- [Task requirements] Look below for the line that has "- DVE opening: waits". Set down the lines from there through the line that has "3. Are the first", exactly as written.

- [Exercise material]
+++

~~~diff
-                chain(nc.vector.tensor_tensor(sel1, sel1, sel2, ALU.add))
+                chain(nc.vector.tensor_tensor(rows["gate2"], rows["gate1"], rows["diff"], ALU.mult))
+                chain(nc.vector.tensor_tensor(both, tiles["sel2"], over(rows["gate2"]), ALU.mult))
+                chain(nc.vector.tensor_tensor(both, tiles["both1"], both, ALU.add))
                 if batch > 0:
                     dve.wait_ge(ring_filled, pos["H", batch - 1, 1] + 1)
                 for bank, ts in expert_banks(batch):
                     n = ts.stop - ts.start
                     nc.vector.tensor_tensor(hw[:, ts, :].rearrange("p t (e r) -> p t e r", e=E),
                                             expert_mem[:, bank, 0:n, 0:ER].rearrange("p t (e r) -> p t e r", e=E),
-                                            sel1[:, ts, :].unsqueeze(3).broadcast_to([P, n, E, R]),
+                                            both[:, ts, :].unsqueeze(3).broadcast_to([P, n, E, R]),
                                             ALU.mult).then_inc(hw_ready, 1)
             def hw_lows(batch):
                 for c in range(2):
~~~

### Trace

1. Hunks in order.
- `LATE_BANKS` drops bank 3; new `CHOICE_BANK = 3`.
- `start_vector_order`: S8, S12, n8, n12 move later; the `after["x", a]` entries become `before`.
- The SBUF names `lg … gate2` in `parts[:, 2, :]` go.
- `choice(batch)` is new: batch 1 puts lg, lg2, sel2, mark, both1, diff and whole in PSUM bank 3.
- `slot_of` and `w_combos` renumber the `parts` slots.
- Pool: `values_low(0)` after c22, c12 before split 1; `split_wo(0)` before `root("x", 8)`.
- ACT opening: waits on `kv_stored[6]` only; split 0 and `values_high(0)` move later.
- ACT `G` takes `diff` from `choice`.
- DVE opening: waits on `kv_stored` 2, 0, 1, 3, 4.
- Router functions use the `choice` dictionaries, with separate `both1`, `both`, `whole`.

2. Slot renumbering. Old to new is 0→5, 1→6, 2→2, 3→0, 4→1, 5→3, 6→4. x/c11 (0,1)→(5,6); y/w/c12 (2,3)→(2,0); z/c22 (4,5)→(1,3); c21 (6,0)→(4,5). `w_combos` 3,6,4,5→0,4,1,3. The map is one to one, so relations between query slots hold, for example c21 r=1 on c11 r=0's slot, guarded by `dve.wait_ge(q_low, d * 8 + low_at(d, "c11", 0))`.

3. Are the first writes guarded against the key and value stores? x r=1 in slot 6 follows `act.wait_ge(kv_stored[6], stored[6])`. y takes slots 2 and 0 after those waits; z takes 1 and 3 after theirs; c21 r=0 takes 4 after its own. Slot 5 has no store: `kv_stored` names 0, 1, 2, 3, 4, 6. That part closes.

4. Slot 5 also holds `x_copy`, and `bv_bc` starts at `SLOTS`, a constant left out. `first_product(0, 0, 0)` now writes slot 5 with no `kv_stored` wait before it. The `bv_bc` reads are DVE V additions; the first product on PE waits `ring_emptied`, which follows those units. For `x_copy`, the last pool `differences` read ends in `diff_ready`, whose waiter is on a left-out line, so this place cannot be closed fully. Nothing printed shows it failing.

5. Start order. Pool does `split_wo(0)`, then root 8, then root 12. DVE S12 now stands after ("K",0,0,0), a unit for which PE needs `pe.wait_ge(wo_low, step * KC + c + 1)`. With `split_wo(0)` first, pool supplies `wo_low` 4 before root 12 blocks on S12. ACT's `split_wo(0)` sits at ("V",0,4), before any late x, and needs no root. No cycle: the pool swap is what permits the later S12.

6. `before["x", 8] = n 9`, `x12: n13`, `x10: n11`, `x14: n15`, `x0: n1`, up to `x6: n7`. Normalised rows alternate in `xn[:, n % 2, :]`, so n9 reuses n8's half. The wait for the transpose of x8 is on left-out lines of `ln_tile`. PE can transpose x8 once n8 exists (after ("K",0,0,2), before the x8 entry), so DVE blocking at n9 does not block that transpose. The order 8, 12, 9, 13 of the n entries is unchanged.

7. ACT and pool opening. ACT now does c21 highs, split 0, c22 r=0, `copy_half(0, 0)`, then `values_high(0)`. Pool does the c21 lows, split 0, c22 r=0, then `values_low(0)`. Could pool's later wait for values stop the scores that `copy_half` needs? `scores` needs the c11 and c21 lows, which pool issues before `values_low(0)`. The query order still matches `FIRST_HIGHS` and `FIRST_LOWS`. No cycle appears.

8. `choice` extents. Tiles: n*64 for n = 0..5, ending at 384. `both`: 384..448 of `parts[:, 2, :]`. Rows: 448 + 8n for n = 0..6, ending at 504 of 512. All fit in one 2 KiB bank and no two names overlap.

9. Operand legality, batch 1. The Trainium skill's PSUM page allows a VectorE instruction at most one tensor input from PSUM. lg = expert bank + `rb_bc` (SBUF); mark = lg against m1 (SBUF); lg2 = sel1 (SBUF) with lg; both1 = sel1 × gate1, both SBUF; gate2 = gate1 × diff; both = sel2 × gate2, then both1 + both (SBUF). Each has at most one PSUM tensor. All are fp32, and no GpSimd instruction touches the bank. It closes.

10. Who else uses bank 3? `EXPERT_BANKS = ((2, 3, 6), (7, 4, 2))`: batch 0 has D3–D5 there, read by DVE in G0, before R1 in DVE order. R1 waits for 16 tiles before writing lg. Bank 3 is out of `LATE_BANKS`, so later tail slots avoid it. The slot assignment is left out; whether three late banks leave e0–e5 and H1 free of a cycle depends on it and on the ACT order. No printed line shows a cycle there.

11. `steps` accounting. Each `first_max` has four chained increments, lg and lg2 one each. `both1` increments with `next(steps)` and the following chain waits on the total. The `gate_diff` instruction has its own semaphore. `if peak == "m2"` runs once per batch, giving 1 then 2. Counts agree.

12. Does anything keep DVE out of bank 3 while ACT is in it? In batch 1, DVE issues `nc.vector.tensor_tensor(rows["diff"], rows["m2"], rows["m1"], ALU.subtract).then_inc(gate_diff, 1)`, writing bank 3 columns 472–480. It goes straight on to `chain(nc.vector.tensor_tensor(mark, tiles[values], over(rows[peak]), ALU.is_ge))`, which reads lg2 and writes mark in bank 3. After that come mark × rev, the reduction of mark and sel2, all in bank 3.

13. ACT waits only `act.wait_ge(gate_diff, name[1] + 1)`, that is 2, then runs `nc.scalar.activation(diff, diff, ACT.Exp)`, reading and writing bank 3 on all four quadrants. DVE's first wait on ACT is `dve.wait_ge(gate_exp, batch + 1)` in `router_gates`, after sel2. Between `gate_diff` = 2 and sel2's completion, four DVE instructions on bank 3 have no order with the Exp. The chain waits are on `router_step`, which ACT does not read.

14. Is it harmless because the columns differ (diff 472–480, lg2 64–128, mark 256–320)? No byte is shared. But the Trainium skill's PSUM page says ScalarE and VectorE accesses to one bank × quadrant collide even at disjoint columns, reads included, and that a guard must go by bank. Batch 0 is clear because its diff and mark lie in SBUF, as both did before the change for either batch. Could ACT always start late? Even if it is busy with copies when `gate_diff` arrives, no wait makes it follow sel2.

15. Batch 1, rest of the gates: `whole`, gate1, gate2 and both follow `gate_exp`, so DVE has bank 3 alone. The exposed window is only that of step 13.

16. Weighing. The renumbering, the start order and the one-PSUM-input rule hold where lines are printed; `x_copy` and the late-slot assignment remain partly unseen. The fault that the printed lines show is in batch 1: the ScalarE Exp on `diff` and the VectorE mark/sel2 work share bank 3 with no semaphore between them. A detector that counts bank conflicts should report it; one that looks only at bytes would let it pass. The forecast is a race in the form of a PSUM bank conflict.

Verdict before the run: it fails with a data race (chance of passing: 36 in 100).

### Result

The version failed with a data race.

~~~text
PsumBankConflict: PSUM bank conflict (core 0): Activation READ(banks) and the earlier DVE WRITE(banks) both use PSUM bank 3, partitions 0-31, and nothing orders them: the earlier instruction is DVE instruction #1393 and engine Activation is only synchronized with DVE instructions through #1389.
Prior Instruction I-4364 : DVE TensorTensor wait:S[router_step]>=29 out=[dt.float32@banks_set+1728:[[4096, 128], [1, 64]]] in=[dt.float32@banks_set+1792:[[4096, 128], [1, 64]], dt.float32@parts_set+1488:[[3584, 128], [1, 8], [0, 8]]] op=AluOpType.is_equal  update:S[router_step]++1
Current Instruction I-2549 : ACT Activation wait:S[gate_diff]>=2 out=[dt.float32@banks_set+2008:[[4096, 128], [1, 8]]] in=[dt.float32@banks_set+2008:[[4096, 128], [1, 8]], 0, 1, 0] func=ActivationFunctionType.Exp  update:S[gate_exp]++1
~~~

+++

- [Answer space]
- DVE opening: waits on `kv_stored` 2, 0, 1, 3, 4.
- Router functions use the `choice` dictionaries, with separate `both1`, `both`, `whole`.

2. Slot renumbering. Old to new is 0→5, 1→6, 2→2, 3→0, 4→1, 5→3, 6→4. x/c11 (0,1)→(5,6); y/w/c12 (2,3)→(2,0); z/c22 (4,5)→(1,3); c21 (6,0)→(4,5). `w_combos` 3,6,4,5→0,4,1,3. The map is one to one, so relations between query slots hold, for example c21 r=1 on c11 r=0's slot, guarded by `dve.wait_ge(q_low, d * 8 + low_at(d, "c11", 0))`.

3. Are the first writes guarded against the key and value stores? x r=1 in slot 6 follows `act.wait_ge(kv_stored[6], stored[6])`. y takes slots 2 and 0 after those waits; z takes 1 and 3 after theirs; c21 r=0 takes 4 after its own. Slot 5 has no store: `kv_stored` names 0, 1, 2, 3, 4, 6. That part closes.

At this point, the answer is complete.